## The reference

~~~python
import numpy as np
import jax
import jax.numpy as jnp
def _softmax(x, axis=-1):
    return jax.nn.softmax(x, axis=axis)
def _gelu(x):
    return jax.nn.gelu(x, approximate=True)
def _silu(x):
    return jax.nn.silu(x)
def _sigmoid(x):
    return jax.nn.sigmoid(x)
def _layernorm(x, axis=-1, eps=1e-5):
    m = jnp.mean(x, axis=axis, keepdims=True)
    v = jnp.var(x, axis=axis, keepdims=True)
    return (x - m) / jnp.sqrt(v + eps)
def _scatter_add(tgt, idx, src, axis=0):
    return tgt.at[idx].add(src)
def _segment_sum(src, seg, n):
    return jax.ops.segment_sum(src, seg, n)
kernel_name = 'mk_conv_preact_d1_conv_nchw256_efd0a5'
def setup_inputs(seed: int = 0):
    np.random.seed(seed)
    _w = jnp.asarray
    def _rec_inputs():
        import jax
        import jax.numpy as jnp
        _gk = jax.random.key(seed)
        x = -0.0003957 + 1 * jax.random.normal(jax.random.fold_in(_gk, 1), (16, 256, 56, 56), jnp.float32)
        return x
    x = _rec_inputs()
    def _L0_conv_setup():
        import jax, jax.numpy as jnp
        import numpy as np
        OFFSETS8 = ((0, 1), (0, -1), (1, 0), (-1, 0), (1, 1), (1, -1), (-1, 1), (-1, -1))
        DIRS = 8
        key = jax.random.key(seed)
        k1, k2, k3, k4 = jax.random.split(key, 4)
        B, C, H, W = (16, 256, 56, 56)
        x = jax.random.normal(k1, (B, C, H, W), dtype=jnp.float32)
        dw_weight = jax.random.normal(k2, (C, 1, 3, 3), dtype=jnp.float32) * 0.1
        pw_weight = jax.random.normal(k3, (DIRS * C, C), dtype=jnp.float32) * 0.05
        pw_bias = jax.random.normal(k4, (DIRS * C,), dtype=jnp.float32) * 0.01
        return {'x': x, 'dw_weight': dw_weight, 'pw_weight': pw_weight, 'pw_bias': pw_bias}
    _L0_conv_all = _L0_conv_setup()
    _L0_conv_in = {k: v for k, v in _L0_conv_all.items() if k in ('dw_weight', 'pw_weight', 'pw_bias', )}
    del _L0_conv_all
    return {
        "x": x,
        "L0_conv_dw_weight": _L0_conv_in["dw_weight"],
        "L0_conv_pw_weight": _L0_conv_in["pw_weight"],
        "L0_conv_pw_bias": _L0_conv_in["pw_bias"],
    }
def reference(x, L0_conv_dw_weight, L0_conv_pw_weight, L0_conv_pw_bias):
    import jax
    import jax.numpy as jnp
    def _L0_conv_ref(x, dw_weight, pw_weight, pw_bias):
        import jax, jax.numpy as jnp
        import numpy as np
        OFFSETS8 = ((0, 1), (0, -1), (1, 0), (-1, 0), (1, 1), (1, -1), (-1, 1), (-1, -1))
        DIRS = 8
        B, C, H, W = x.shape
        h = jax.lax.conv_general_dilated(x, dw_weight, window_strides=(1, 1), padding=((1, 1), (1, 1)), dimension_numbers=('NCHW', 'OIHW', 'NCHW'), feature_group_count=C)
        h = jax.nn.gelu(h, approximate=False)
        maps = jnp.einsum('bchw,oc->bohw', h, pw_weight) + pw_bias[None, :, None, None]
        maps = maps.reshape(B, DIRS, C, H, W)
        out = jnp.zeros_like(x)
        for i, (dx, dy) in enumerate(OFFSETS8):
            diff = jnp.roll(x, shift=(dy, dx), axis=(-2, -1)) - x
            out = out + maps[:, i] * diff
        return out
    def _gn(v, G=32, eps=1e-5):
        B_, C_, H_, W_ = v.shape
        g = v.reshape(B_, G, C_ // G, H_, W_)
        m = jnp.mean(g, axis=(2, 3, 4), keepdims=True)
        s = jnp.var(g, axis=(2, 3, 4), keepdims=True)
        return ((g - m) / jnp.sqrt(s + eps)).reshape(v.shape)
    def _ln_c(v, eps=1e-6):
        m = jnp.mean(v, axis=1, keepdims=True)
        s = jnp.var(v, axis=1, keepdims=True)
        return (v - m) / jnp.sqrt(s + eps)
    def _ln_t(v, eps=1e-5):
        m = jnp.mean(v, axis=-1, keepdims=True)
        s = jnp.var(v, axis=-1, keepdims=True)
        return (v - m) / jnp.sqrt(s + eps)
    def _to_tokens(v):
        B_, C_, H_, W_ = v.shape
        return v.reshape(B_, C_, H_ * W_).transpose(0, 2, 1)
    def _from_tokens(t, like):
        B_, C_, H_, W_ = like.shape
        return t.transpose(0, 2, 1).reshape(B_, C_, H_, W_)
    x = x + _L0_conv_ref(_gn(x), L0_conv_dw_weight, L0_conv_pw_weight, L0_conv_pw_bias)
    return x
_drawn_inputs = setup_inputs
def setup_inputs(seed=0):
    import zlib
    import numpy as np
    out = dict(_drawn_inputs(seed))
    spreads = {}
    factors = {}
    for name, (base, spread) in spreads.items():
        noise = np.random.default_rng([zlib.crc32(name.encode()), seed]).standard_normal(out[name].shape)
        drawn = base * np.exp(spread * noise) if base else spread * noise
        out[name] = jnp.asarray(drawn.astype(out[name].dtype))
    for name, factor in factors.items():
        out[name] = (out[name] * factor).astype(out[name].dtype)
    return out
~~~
★ ★ ★
[Requirement] Please transcribe only the lines in the records above running from the line that has "return jax.nn.sigmoid(x)" through the line that has "key = jax.random.key(seed)", both included, exactly as they appear.

[Task response]
    return jax.nn.sigmoid(x)
def _layernorm(x, axis=-1, eps=1e-5):
    m = jnp.mean(x, axis=axis, keepdims=True)
    v = jnp.var(x, axis=axis, keepdims=True)
    return (x - m) / jnp.sqrt(v + eps)
def _scatter_add(tgt, idx, src, axis=0):
    return tgt.at[idx].add(src)
def _segment_sum(src, seg, n):
    return jax.ops.segment_sum(src, seg, n)
kernel_name = 'mk_conv_preact_d1_conv_nchw256_efd0a5'
def setup_inputs(seed: int = 0):
    np.random.seed(seed)
    _w = jnp.asarray
    def _rec_inputs():
        import jax
        import jax.numpy as jnp
        _gk = jax.random.key(seed)
        x = -0.0003957 + 1 * jax.random.normal(jax.random.fold_in(_gk, 1), (16, 256, 56, 56), jnp.float32)
        return x
    x = _rec_inputs()
    def _L0_conv_setup():
        import jax, jax.numpy as jnp
        import numpy as np
        OFFSETS8 = ((0, 1), (0, -1), (1, 0), (-1, 0), (1, 1), (1, -1), (-1, 1), (-1, -1))
        DIRS = 8
        key = jax.random.key(seed)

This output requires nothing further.